Drugs that target proteasomes in this way should work for any disease caused by the accumulation of abnormal proteins, including Alzheimer’s, Huntington’s, Parkinson’s and frontotemperoral dementia.
“Treatments that speed up these cell disposal mechanisms should, in theory, only degrade abnormal proteins. We don’t need to know what the toxic form of the protein is,” Dr Duff said. “In Alzheimer’s disease, there are at least four different types: amyloid, tau, alpha-synuclein, and TDP43. A well-functioning proteasome can clear out everything at once.”
“This exciting research from Dr. Duff’s team advances our basic understanding of the proteasome system, provides a way to repair the system when it breaks, and alleviates symptoms of neurodegenerative disorders,” said Rod Corriveau, PhD, program director at the National Institute of Health’s National Institute of Neurological Disorders and Stroke, which provided funding for the study.
The study is titled, “26S proteasome dysfunction and cognitive impairment caused by aggregated tau accumulation can be attenuated by PKA-mediated phosphorylation of proteasomes.” The other contributors are: Catherine L. Clelland (CUMC), Sheina Emrani (CUMC), Nikolay V. Kukushkin (Harvard Medical School, Boston, MA), Li Liu (CUMC), Yvette H. Figueroa (CUMC), and Wai Haung Yu (CUMC).
The study was supported by grants from the National Institute of Neurological Disorders and Stroke (NS074593), the CurePSP Foundation, the National Institute of General Medical Sciences (GM051923), the Fidelity Biosciences Research Initiative, and the Multiple Myeloma Research Foundation.
The researchers declare no financial or other conflicts of interest.
The Taub Institute for Research on Alzheimer’s Disease and the Aging Brain at Columbia University Medical Center is a multidisciplinary group that has forged links between researchers and clinicians to uncover the causes of Alzheimer’s, Parkinson’s, and other age-related brain diseases and to discover ways to prevent and cure these diseases. It has partnered with the Gertrude H. Sergievsky Center at Columbia University Medical Center, which was established by an endowment in 1977 to focus on diseases of the nervous system, and with the Departments of Pathology & Cell Biology and of Neurology to allow the seamless integration of genetic analysis, molecular and cellular studies, and clinical investigation to explore all phases of diseases of the nervous system.

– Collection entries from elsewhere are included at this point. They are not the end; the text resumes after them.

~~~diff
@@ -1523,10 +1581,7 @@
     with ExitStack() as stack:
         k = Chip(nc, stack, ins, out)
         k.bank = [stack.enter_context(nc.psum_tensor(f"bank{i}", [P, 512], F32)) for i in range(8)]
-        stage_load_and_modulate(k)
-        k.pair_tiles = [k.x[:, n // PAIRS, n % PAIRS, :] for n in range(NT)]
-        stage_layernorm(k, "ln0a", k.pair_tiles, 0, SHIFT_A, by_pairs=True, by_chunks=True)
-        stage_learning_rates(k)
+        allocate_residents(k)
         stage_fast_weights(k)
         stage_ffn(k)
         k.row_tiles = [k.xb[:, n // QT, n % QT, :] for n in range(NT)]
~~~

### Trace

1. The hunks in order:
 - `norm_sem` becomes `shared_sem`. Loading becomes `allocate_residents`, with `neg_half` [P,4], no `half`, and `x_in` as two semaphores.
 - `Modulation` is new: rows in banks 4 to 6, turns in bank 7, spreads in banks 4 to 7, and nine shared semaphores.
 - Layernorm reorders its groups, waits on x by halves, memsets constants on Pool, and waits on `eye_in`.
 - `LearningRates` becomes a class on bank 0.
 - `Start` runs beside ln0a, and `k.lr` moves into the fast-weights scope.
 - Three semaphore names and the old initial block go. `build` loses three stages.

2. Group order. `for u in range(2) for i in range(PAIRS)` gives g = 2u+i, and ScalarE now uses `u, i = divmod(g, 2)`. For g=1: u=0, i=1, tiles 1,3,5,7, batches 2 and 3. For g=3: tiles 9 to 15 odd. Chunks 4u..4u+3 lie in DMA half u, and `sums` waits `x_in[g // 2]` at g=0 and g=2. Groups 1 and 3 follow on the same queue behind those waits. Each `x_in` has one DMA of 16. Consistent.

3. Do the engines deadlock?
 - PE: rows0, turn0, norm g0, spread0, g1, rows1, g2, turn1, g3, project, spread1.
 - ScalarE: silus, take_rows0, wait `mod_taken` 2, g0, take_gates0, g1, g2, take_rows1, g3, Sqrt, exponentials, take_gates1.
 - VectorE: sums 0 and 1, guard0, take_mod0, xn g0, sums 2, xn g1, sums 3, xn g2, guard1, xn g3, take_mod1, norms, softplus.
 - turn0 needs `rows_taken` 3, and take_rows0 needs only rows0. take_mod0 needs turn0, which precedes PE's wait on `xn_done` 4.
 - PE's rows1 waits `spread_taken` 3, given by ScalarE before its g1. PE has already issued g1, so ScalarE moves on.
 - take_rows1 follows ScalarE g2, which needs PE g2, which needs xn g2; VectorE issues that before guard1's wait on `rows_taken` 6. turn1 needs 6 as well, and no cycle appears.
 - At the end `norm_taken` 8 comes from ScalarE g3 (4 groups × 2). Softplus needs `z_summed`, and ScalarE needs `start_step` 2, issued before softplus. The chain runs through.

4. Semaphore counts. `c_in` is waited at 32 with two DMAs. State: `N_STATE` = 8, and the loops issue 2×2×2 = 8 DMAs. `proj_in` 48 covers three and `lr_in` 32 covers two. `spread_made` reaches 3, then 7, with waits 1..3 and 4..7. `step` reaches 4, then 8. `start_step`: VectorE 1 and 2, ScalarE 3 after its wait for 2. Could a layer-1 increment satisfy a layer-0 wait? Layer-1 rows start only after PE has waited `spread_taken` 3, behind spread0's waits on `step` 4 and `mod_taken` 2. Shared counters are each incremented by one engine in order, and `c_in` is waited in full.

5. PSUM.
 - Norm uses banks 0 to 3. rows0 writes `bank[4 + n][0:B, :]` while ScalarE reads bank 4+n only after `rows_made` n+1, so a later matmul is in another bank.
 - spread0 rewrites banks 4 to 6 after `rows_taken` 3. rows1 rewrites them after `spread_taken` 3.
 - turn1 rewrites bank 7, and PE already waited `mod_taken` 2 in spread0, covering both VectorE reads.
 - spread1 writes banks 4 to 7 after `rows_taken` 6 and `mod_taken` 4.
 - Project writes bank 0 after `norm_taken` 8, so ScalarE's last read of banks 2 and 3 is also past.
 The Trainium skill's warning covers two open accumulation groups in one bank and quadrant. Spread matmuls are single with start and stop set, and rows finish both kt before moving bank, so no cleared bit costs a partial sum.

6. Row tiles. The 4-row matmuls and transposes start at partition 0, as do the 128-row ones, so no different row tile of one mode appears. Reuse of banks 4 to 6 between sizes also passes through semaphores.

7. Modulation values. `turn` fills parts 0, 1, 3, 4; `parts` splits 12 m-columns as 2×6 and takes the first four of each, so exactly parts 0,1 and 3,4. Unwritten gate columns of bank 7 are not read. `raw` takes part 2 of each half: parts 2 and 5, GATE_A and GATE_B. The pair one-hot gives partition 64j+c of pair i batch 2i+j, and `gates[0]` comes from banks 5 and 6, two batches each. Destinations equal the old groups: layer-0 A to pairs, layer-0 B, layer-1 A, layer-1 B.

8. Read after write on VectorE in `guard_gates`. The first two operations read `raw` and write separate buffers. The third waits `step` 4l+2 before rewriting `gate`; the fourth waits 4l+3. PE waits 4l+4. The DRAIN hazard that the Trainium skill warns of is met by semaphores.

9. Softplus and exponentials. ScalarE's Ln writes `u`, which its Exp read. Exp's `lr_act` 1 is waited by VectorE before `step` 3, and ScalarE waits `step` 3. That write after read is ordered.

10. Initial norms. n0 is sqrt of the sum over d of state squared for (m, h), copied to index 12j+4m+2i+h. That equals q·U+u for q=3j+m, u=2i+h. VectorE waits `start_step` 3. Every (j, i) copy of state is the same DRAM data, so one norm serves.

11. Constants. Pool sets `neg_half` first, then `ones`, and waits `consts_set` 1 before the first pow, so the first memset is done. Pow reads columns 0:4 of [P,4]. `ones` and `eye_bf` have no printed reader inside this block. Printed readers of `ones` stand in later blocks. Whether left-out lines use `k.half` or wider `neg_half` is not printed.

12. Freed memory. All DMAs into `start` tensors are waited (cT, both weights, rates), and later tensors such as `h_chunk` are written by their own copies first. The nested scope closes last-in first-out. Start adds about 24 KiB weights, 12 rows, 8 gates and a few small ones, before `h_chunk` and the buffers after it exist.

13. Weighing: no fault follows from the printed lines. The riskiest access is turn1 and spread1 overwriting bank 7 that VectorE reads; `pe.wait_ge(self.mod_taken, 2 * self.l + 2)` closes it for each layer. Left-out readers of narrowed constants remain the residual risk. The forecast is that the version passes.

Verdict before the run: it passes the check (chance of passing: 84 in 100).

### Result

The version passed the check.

Columbia University Medical Center provides international leadership in basic, preclinical, and clinical research; medical and health sciences education; and patient care. The medical center trains future leaders and includes the dedicated work of many physicians, scientists, public health professionals, dentists, and nurses at the College of Physicians and Surgeons, the Mailman School of Public Health, the College of Dental Medicine, the School of Nursing, the biomedical departments of the Graduate School of Arts and Sciences, and allied research centers and institutions. Columbia University Medical Center is home to the largest medical research enterprise in New York City and State and one of the largest faculty medical practices in the Northeast.